La paternité spirituelle accompagne ce processus que l’on pourrait aussi bien définir comme une découverte par l’homme de sa propre intériorité, de son être profond. C’est l’affleurement d’un courant sous-marin, c’est l’éveil d’une sensibilité à des valeurs spirituelles et cette sensibilité est nouvelle : l’homme ancien ne la possédait pas. Le cœur s’éveille et devient l’organe de cette sensibilité spirituelle. J’oserais parler d’une plongée dans la réalité spirituelle, d’une immersion dans notre propre profondeur, qui nous fait toucher finalement notre réalité intérieure la plus secrète, aussi cette découverte réclame-t-elle une certaine stabilité, un repos, une non-activité. Il ne faut pas se dépenser pour obtenir un résultat. Il s’agit d’écouter, de demeurer ouvert et, jusqu’à un certain point de se laisser aller.


L’homme se sent vivre pleinement et intégralement à partir d’une source intérieure et cette expérience est bien plus universelle que l’ego empirique, extérieur : elle concerne le moi le plus profond. Et parce que cet homme a touché son fond le plus secret il est, en un certain sens, cosmique, il est devenu « l’homme universel ». Il a atteint une identité plus profonde et plus pleine que celle de son ego, qui n’est qu’un fragment de sa vie. En un sens, il s’est identifié à tous les hommes.


Rien n’est aussi libérateur, aussi constructif que le vrai repentir qui n’a plus rien de commun avec les sentiments de culpabilité éveillés par le gendarme intérieur : c’est le vrai repentir accueilli dans l’amour et la gratitude avec toute notre faiblesse et tout notre péché. Aussi les larmes de repentir sont-elles des larmes de re-naissance et de pleine naissance. Je puis exister dans l’amour de Dieu avec ma faiblesse et c’est dans cette faiblesse que la force de Dieu se manifeste. Aussitôt le gendarme intérieur maîtrisé – ce n’est pas l’affaire d’un instant ou d’un entretien, mais de toute une vie – le guide, ou mieux encore l’Esprit Saint prend les commandes.
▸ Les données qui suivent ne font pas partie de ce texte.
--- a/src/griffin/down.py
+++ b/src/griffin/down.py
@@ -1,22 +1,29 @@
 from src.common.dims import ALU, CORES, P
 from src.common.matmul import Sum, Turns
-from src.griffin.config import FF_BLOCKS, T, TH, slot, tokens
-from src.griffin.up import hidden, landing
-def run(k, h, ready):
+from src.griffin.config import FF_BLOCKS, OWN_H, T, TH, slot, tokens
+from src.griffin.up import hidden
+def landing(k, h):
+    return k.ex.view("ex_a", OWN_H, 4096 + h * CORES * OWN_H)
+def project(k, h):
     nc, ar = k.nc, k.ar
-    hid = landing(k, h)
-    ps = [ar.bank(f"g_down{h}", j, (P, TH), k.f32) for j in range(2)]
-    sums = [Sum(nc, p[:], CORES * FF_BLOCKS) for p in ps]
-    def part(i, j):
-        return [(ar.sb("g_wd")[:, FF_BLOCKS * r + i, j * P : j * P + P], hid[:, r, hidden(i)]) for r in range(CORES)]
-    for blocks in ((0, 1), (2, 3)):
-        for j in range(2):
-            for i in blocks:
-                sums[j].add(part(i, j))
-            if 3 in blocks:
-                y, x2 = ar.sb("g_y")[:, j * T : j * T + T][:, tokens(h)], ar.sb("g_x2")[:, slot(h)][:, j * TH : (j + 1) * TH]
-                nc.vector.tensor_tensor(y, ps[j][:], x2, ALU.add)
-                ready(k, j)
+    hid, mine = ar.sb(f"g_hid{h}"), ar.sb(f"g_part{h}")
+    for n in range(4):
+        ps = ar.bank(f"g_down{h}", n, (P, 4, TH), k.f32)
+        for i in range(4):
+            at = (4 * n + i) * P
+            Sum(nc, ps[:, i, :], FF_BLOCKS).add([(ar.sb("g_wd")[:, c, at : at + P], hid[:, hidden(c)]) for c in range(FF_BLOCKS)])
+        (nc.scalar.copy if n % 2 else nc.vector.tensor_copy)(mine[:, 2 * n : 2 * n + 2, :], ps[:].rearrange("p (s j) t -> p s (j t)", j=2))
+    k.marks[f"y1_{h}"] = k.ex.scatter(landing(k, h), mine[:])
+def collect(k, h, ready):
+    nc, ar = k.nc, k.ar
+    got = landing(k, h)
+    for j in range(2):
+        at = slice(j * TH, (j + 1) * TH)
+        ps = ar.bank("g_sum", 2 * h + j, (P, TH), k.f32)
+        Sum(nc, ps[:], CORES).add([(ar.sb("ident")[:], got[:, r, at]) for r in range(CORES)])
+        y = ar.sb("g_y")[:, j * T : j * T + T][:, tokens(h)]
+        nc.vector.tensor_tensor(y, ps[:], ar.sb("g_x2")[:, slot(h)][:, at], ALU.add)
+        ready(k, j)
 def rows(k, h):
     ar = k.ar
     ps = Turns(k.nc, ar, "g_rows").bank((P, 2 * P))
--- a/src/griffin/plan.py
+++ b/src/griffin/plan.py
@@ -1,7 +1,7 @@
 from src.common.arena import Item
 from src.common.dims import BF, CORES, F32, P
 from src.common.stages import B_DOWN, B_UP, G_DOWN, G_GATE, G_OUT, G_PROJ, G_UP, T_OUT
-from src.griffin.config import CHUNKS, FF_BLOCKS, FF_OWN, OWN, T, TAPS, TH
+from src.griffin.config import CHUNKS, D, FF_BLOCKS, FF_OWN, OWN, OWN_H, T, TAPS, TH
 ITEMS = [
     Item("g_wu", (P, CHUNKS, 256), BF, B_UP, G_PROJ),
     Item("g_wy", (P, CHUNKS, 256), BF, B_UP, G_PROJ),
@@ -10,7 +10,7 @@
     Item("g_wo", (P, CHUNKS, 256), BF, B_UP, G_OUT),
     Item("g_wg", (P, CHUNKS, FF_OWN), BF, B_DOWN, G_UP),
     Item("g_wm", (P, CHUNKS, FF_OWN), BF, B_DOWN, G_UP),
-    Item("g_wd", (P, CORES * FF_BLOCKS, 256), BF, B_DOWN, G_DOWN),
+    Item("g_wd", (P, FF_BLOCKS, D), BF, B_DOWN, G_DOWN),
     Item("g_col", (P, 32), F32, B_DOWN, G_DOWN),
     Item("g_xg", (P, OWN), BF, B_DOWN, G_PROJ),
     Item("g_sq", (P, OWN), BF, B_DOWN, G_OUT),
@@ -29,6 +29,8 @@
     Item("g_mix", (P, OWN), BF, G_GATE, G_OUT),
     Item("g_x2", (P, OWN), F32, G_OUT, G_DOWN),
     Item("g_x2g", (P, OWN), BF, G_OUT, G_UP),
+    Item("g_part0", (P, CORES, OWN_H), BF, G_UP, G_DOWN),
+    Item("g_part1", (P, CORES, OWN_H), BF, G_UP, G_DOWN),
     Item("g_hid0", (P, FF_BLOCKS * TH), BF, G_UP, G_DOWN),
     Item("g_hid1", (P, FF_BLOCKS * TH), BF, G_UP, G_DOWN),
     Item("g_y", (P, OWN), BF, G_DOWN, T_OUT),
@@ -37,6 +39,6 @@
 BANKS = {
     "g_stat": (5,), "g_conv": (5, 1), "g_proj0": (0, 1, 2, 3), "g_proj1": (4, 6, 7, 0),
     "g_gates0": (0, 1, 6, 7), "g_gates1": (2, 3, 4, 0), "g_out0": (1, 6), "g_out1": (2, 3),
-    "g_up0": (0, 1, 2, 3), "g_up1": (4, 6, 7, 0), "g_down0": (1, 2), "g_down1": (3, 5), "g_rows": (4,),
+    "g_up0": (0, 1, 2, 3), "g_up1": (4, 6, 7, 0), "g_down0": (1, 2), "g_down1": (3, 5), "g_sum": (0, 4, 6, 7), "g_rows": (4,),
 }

La seconde idole, c’est mon image réfléchie comme dans un miroir, le Dieu créé à mon image et à ma ressemblance. Ce n’est pas moi qui suis fait à l’image et à la ressemblance de Dieu, c’est l’inverse : je crée une image idéalisée de moi-même. Cette image peut devenir une idole, et c’est souvent le cas. C’est un idéal spirituel et humain placé à une grande hauteur. Je voudrais devenir ce que je ne suis pas et je refuse d’être l’homme réel que je suis. En tout ce que je fais ou ne fais pas, je coule un regard de biais vers l’image réfléchie de moi-même dont, inconsciemment, j’ai fait mon Dieu.


Le disciple doit apprendre à se réconcilier non pas avec un idéal, mais avec sa réalité, c’est-à-dire avec ses limites, ses faiblesses, ses ambiguïtés, ses dualités, son péché ; il doit apprendre à coïncider, non pas avec son image réfléchie mais avec cette réalité concrète qu’il incarne.
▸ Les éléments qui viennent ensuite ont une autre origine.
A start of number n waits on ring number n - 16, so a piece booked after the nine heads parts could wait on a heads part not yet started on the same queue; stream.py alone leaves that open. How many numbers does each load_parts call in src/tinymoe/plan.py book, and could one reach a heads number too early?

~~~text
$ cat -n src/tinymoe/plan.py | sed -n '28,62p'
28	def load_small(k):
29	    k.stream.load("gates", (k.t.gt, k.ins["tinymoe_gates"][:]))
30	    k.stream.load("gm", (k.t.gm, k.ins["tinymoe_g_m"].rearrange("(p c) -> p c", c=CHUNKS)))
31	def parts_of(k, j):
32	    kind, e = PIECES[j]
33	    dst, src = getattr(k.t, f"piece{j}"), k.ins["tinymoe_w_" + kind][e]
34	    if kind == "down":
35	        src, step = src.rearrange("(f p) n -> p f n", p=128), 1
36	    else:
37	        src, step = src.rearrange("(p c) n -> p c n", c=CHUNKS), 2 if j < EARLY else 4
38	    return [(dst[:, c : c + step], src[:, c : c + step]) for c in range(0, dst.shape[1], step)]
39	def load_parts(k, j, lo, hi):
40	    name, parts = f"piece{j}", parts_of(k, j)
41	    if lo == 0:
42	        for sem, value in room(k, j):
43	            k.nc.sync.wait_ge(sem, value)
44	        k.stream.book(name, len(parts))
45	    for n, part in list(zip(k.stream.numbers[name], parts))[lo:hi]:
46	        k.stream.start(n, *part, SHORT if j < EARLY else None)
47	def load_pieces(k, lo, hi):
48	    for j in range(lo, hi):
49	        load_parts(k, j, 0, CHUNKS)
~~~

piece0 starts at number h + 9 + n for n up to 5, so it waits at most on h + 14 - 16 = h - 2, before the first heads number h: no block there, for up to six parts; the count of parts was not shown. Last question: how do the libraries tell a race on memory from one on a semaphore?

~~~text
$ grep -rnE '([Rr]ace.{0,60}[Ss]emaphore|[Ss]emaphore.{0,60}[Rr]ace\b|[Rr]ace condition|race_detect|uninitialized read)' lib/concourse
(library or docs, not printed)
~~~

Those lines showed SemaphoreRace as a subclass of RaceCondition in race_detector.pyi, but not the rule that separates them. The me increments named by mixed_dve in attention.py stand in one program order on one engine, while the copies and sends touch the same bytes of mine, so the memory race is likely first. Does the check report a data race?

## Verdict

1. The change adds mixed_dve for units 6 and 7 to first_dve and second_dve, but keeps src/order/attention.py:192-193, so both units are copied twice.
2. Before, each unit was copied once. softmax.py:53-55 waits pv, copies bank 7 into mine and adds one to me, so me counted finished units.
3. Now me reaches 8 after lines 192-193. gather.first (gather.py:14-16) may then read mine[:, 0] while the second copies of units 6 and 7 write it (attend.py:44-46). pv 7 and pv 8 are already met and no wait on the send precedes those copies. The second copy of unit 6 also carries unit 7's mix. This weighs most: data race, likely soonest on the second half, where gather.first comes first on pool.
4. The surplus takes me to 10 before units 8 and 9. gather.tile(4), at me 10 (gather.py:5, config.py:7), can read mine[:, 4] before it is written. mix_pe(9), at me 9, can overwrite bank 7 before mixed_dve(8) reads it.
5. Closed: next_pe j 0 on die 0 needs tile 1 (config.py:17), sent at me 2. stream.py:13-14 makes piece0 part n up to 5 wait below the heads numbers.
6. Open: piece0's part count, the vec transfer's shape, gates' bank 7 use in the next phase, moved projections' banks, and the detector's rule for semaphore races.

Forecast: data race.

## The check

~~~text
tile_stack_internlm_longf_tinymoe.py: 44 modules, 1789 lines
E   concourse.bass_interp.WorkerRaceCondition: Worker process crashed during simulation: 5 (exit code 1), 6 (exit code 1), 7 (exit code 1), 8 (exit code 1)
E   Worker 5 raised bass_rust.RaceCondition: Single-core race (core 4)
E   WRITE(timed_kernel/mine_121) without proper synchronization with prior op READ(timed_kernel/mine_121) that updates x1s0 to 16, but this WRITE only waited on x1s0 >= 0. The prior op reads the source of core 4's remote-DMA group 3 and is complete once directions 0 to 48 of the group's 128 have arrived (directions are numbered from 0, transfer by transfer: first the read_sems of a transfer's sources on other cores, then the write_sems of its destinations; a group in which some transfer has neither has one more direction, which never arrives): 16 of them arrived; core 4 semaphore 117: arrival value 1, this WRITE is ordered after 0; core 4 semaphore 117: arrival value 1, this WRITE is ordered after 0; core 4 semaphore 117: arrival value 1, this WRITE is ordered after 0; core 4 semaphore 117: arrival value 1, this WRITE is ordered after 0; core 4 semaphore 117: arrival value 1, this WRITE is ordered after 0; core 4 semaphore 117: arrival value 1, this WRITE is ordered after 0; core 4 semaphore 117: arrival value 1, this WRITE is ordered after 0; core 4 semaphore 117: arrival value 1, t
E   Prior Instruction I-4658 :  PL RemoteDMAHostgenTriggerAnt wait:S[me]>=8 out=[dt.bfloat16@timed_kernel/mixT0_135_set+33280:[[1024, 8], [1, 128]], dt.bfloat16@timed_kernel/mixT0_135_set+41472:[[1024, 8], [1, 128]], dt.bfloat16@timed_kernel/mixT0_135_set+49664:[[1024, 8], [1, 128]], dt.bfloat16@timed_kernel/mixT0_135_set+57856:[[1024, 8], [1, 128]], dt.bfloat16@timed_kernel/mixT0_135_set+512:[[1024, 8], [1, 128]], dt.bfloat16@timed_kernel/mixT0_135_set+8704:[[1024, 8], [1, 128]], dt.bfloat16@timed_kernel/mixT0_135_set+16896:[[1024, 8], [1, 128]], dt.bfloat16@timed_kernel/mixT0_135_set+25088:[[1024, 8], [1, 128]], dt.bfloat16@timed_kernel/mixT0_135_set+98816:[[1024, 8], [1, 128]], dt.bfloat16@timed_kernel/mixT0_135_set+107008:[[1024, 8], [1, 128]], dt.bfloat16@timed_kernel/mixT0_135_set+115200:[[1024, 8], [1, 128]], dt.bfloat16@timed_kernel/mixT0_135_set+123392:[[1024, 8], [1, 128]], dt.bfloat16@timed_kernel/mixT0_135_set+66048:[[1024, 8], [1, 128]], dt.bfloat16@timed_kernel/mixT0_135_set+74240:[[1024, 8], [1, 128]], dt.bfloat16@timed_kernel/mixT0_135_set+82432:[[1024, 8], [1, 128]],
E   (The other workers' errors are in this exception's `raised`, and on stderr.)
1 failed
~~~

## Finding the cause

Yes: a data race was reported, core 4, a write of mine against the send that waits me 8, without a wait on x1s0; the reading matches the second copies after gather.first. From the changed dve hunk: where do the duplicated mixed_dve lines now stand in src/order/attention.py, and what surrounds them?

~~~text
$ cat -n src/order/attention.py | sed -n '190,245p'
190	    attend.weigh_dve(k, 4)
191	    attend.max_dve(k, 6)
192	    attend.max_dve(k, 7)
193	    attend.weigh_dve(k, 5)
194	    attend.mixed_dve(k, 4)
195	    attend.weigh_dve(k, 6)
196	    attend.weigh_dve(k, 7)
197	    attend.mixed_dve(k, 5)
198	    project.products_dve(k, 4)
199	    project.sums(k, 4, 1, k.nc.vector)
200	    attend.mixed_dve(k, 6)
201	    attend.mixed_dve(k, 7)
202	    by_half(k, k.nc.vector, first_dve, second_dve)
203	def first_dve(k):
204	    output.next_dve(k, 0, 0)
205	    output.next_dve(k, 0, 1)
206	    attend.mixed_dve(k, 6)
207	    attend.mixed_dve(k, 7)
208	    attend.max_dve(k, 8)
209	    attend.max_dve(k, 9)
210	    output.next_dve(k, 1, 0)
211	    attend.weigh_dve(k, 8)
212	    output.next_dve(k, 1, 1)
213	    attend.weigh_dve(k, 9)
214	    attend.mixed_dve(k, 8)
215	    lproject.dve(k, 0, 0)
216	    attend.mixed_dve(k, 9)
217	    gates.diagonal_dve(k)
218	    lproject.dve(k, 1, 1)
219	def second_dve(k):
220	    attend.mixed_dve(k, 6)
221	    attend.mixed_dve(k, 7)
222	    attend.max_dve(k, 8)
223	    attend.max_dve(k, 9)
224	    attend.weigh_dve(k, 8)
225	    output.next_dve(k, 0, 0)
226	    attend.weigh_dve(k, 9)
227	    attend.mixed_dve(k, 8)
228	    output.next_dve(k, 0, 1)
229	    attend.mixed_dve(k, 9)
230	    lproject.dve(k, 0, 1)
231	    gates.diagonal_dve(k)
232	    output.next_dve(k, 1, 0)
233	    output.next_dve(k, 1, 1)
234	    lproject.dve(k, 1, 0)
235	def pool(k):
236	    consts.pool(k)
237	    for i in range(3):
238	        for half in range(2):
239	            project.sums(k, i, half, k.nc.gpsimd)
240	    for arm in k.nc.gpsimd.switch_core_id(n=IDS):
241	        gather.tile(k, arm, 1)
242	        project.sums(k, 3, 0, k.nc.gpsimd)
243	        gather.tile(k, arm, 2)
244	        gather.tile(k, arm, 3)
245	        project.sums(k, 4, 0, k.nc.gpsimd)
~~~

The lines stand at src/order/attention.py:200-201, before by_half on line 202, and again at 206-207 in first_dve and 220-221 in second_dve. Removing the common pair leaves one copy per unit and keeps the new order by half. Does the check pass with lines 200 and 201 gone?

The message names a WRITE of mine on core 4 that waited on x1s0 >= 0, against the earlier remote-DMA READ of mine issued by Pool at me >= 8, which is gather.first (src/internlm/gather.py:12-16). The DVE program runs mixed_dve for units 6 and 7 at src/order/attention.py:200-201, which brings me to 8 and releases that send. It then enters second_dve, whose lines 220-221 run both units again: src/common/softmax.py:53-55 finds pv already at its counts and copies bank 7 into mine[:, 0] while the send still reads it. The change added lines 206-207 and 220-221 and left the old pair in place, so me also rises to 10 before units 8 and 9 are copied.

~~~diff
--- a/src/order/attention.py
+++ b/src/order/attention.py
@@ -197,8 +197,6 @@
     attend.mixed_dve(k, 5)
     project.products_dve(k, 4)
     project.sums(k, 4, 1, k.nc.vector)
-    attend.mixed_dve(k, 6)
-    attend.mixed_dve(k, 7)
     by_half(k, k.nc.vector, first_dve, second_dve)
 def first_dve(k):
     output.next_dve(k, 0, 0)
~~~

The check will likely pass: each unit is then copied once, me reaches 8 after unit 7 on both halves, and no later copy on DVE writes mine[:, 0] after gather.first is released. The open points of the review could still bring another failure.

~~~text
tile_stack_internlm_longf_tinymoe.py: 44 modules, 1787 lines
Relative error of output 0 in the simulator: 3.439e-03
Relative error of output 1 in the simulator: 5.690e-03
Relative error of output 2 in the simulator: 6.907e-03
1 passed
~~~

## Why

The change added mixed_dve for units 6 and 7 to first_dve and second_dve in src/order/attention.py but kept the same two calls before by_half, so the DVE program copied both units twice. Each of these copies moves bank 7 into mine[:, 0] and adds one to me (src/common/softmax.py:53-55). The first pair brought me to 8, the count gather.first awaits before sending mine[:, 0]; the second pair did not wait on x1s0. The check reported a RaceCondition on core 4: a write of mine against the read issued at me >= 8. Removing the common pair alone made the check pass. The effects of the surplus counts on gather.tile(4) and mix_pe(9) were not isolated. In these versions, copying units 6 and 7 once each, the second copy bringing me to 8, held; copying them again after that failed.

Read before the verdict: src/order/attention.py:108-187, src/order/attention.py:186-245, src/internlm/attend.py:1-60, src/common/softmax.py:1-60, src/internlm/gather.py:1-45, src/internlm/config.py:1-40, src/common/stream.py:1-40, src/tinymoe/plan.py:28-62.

Le guide spirituel doit examiner non seulement si le novice cherche vraiment Dieu, mais s’il cherche le vrai Dieu, s’il n’est pas en quête d’un faux Dieu, d’un Dieu qu’il porte en lui-même mais qui est une idole. Le vrai Dieu, dès qu’il est rencontré, crée l’homme libre. Le guide doit pouvoir lui-même rencontrer Dieu et avoir le sens de la vraie liberté. La liberté est le reflet de Dieu dans l’homme. Le guide doit pouvoir discerner ce qui se passe réellement chez l’autre, il doit mettre en œuvre cette faculté que les anciens appelaient diacrisis. Elle lui permettra d’apercevoir à quel point cet homme est encore enchaîné dans l’esclavage et risque de se refermer à jamais sur lui-même en dépit de ses apparences de piété et de vertu, et elle montrera où s’ouvre la voie vers la vraie liberté. Le guide doit être très attentif au gendarme intérieur et au miroir invisible.